Communicorp's other interests, including the Dublin radio station 98FM and radio stations in Prague and Stockholm, will be held separately.

Esat Holdings will be 88 per cent owned by Commuricorp and 12 per cent by outside investors on Esat's board, including the former Secretary of the Department of the Taoiseach, Mr Padraig O hUiginn, the former senior partner of KPMG/Stokes Kennedy Crowley, Mr John Callaghan, and the management consultant Mr Leslie Buckley.

Communicorp is 65 per cent owned by Mr O'Brien and 35 per cent by the US venture capital company Advent.

The £30 million in debt will be raised through Esat Holdings and will mainly be used to fund its share of the cost of starting up the new network. However, some on the money may be used to fund Esat Telecom's planned expansion. It is understood that Esat Holdings wants to raise the £30 million through loan notes. The notes will be split into £15 million of loan notes with convertible stock warrants and £15 million convertible into second preference shares. The US bank, CS First Boston, is advising the company.

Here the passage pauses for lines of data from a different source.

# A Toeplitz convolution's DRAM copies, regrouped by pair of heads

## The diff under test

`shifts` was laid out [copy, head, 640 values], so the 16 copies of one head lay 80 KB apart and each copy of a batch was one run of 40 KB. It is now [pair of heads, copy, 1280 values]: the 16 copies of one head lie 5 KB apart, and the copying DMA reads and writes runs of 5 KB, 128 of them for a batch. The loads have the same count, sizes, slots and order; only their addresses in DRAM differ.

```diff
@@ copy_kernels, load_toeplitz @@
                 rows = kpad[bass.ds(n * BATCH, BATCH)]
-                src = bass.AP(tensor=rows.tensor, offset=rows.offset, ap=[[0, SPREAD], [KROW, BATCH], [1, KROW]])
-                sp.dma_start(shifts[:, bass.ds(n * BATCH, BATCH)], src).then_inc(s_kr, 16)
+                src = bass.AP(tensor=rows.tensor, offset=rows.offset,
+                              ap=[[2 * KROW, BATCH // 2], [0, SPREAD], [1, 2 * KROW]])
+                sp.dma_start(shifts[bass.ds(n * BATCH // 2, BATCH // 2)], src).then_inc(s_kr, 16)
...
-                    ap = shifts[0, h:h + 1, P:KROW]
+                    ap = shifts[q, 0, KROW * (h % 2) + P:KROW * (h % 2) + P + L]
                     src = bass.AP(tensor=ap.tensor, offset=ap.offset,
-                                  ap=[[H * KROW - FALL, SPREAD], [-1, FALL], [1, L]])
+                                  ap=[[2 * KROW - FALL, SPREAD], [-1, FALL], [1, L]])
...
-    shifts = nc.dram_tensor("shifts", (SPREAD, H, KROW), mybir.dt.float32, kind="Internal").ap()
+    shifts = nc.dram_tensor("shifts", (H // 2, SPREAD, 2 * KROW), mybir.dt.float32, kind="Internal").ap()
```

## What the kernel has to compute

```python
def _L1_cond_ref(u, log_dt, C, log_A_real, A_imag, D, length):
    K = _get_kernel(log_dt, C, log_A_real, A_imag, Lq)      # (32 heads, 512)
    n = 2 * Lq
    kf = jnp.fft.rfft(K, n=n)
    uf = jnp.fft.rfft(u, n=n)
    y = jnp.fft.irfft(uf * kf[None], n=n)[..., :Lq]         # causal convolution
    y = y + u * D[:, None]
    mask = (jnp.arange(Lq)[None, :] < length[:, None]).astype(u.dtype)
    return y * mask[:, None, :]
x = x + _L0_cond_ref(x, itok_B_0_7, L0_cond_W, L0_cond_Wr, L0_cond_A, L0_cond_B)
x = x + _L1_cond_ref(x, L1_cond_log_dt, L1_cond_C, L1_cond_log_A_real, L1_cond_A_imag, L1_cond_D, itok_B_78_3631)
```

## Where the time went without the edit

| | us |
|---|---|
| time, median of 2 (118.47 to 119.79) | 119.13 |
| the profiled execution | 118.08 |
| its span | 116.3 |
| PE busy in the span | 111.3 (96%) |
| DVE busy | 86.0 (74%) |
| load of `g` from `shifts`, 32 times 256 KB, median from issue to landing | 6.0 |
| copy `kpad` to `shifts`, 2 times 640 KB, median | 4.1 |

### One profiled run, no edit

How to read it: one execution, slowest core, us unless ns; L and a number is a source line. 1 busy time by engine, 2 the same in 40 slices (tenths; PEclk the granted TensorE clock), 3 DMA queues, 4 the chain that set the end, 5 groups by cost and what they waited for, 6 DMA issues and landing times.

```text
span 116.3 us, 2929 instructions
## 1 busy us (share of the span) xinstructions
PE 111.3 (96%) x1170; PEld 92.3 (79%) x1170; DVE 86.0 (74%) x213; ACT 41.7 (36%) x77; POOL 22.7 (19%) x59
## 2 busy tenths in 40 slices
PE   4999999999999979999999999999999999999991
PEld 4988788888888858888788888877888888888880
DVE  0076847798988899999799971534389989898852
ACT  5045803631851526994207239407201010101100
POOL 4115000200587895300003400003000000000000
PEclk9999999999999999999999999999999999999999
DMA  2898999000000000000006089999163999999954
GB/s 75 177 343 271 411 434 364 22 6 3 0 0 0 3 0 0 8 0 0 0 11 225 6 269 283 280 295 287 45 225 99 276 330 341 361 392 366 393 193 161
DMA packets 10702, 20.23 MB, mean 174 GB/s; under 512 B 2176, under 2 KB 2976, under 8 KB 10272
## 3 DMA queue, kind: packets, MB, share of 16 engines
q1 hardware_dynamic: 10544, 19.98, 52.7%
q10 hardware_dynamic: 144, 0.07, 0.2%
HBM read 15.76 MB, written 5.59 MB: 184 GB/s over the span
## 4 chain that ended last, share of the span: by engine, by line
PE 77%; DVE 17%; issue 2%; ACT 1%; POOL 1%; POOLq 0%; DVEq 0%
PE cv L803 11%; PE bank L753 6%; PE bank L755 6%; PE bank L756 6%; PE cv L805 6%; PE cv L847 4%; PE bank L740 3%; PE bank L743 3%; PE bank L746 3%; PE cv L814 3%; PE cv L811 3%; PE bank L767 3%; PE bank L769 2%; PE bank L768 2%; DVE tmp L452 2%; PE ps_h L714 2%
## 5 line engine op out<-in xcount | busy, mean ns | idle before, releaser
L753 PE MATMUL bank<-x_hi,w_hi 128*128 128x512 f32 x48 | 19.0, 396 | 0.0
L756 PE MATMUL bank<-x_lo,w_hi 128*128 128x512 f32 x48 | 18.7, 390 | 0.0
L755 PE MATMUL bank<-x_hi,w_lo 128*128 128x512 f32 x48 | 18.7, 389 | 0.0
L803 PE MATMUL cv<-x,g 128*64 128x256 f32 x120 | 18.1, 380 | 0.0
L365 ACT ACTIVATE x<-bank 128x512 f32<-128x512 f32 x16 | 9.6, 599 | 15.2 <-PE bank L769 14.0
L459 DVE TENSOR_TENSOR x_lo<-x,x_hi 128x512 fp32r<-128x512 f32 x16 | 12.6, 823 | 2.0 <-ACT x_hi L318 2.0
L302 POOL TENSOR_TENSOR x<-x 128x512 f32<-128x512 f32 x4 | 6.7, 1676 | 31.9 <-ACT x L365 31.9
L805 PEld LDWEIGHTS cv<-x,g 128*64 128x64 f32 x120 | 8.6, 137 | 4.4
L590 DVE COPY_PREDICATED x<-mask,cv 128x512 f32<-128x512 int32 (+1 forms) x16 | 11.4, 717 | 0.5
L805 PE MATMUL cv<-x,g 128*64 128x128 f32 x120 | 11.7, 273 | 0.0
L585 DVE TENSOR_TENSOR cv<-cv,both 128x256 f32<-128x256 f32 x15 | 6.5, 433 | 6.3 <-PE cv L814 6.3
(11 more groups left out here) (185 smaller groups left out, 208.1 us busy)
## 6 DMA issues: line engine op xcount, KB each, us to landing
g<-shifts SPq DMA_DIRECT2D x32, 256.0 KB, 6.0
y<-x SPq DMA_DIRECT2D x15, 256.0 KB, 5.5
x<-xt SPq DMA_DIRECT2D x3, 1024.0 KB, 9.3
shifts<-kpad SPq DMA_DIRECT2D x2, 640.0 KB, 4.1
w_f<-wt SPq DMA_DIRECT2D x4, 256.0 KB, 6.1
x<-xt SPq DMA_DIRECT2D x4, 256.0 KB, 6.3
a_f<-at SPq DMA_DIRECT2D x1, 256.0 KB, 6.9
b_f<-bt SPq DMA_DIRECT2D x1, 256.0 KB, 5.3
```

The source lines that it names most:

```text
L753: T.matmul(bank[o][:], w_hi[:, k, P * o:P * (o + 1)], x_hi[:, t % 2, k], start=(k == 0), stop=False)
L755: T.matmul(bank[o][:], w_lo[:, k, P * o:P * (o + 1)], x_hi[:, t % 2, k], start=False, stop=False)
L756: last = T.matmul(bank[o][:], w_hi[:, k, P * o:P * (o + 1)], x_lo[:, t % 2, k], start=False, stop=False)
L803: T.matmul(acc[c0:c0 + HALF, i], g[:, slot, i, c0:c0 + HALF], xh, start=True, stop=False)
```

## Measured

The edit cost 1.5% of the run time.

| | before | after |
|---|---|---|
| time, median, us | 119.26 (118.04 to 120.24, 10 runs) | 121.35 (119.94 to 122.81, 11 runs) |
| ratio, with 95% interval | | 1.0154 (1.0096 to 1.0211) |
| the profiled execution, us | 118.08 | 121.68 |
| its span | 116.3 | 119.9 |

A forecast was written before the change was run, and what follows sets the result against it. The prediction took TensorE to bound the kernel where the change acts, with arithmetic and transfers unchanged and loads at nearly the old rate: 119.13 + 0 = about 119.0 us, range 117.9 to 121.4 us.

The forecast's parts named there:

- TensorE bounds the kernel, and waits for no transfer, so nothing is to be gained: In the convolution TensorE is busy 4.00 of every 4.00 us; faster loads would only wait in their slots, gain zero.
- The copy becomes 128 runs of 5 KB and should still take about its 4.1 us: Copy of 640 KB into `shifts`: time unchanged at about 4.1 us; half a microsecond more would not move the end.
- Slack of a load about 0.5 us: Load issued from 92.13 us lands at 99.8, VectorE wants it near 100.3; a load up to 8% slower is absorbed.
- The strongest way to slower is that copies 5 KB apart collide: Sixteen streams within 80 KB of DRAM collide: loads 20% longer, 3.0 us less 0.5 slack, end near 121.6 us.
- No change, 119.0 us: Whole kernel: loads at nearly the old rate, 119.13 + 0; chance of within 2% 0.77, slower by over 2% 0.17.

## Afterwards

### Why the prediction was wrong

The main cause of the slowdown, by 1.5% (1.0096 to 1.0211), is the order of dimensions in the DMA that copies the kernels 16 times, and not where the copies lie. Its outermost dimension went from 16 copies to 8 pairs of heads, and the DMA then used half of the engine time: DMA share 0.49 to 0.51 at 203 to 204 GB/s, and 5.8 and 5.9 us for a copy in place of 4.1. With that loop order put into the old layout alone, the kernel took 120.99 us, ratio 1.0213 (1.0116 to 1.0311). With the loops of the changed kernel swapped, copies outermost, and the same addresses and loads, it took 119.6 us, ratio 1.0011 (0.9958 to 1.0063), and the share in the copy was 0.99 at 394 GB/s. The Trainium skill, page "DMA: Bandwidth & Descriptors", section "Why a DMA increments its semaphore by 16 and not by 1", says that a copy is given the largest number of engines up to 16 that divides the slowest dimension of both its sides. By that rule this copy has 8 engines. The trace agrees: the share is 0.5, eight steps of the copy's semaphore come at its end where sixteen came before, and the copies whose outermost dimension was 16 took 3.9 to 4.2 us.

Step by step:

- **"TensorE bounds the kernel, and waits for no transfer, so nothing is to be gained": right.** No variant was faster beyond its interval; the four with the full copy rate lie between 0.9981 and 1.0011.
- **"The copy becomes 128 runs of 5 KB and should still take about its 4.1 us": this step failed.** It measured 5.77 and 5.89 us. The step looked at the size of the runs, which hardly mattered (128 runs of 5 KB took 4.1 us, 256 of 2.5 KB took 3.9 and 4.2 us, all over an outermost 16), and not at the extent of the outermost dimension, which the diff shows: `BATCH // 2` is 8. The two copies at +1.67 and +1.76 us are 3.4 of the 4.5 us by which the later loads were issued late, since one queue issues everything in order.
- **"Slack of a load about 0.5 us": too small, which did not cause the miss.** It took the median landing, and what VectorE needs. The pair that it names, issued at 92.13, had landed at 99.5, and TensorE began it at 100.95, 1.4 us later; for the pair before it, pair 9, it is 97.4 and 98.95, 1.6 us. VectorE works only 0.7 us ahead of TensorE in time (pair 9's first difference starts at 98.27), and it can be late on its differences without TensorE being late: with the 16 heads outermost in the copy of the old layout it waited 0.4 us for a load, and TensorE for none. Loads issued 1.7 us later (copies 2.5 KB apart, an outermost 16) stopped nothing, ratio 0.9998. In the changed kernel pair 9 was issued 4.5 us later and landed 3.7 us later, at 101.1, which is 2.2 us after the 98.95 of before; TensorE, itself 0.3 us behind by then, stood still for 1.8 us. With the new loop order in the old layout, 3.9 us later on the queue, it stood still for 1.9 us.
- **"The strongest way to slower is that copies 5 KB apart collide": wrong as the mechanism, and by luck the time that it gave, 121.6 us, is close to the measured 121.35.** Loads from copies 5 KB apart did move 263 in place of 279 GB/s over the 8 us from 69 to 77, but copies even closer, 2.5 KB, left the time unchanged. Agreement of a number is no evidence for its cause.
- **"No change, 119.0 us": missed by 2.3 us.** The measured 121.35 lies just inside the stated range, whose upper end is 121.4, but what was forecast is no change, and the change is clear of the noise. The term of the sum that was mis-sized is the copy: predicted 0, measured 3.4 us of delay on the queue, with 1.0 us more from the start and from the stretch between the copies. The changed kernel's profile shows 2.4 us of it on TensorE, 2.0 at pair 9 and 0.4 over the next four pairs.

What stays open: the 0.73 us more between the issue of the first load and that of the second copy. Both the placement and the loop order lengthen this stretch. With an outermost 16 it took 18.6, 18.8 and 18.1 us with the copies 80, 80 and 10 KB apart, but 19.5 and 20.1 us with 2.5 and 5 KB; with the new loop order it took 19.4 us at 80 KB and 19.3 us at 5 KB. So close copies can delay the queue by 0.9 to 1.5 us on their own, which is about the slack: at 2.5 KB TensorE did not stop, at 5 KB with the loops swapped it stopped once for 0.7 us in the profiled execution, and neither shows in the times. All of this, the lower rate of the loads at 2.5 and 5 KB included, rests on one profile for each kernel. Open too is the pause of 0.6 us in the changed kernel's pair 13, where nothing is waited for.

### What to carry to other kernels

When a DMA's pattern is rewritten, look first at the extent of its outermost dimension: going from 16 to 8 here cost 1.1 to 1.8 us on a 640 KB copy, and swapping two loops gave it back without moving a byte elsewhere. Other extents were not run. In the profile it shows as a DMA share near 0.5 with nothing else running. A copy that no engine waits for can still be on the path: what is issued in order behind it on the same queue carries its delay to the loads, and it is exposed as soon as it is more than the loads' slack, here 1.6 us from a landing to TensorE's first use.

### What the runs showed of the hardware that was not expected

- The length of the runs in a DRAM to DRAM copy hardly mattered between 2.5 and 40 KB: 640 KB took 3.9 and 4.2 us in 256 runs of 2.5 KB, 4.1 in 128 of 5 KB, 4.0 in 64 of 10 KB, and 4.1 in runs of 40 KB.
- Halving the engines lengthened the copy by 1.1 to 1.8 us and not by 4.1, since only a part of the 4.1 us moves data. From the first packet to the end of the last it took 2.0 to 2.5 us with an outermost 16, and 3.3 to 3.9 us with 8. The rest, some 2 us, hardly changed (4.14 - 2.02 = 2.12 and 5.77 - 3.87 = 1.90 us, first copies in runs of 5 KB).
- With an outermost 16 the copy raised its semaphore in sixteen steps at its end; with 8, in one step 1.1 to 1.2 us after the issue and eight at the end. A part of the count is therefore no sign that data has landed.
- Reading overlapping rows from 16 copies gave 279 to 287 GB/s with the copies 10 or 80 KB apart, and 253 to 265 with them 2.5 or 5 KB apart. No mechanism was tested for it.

A spokeswoman for Esat Digifone said last night the project would be financed through a mixture of equity put up by the consortium members and debt raised by Esat Digifone itself The equity finance was committed and underwritten she said

AIB and ABN Amro banks were organising the debt portion and had already committed £25 million in bridging finance at this stage, she said.

Esat Digifone won the competition to operate the second mobile phone system in October last year. However, the company has not yet been officially awarded the licence. The Department of Transport, Energy and Communications said yesterday that the negotiations were at an advanced stage.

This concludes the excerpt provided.